ACTIVITY> The answer must consist of each line of the records below that contains the string "rows".
..............................
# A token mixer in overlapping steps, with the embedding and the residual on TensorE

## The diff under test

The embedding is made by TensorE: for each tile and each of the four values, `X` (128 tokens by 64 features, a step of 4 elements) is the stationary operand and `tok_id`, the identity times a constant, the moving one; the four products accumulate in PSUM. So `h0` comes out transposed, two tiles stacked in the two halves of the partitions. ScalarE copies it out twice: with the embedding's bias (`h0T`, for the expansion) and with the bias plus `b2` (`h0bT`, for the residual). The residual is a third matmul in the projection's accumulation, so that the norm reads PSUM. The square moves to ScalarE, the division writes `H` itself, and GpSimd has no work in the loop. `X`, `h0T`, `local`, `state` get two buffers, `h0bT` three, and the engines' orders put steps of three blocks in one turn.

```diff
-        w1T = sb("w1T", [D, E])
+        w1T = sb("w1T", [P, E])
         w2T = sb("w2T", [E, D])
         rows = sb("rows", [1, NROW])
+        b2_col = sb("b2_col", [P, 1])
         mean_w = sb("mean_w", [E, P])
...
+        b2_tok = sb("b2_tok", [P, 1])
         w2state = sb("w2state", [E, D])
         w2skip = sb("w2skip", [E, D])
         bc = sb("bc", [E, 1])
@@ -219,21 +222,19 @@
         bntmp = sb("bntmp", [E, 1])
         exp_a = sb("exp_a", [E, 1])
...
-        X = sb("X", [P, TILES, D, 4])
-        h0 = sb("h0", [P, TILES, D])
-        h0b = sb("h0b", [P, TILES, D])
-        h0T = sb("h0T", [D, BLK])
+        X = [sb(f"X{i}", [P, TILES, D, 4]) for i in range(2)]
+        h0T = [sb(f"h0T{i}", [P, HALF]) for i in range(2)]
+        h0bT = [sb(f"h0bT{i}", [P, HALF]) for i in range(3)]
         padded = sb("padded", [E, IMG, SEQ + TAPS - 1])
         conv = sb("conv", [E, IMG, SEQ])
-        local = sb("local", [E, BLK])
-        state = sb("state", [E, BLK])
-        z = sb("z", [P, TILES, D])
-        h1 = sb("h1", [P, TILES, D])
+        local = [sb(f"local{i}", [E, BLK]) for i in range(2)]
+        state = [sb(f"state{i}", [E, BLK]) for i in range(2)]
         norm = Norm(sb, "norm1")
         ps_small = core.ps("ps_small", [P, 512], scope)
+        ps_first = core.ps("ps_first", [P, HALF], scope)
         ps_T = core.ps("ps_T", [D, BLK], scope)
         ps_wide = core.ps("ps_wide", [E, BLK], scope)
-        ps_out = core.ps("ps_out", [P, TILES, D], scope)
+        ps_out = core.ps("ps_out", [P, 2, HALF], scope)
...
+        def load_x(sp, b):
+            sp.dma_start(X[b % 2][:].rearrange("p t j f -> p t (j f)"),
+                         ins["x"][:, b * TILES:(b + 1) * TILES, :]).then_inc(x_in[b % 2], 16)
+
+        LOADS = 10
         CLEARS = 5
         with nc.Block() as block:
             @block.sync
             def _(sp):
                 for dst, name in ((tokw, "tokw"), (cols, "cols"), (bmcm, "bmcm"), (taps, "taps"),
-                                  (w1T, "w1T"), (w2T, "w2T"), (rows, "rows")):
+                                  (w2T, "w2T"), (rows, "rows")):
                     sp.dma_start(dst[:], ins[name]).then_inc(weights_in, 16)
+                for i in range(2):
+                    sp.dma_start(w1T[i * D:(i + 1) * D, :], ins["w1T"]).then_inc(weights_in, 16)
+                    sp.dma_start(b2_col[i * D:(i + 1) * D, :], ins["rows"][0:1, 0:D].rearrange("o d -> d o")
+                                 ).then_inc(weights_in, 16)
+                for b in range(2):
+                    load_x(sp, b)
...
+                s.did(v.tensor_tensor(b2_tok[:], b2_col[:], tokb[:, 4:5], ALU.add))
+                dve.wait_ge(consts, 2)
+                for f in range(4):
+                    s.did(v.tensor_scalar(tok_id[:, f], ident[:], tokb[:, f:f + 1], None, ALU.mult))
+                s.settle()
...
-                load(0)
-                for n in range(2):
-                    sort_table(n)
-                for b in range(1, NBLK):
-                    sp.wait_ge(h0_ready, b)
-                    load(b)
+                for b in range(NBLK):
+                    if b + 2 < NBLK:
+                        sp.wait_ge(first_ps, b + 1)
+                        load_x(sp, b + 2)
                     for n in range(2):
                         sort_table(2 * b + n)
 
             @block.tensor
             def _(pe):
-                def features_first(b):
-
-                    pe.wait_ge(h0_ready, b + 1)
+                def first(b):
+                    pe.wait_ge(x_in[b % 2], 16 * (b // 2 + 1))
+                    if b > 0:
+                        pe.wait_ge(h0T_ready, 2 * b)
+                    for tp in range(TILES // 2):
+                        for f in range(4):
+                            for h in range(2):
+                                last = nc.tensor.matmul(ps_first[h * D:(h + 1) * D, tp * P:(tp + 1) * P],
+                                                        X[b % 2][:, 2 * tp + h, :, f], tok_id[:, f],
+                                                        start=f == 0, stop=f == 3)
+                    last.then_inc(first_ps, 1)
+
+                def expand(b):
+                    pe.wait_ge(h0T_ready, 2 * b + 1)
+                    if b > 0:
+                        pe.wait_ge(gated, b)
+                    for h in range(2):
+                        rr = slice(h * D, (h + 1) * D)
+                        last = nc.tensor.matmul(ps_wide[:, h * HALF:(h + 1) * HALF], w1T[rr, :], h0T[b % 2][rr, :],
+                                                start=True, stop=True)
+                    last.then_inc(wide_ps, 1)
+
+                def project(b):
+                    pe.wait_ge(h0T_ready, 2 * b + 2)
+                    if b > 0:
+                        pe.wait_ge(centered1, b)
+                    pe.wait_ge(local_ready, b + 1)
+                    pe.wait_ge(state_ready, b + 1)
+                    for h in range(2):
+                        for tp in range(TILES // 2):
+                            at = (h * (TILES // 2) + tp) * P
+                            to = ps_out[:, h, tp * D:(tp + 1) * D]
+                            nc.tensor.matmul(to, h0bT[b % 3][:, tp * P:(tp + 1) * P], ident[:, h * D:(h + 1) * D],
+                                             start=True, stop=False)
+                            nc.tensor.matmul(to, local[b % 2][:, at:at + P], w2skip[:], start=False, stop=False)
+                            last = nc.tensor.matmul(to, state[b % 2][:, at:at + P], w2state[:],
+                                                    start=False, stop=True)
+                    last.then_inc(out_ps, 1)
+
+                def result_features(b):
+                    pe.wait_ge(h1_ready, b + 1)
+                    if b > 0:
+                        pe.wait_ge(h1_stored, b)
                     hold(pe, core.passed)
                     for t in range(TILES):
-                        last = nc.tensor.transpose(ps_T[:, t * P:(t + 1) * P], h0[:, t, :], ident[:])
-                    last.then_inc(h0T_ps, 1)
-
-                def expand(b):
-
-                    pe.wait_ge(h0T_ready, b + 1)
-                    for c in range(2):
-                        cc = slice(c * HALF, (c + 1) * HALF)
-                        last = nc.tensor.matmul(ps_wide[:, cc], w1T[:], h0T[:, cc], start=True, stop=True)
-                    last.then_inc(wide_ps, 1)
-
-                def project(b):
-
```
..............................
THE ANSWER>
         rows = sb("rows", [1, NROW])
-                                  (w1T, "w1T"), (w2T, "w2T"), (rows, "rows")):
+                                  (w2T, "w2T"), (rows, "rows")):
+                    sp.dma_start(b2_col[i * D:(i + 1) * D, :], ins["rows"][0:1, 0:D].rearrange("o d -> d o")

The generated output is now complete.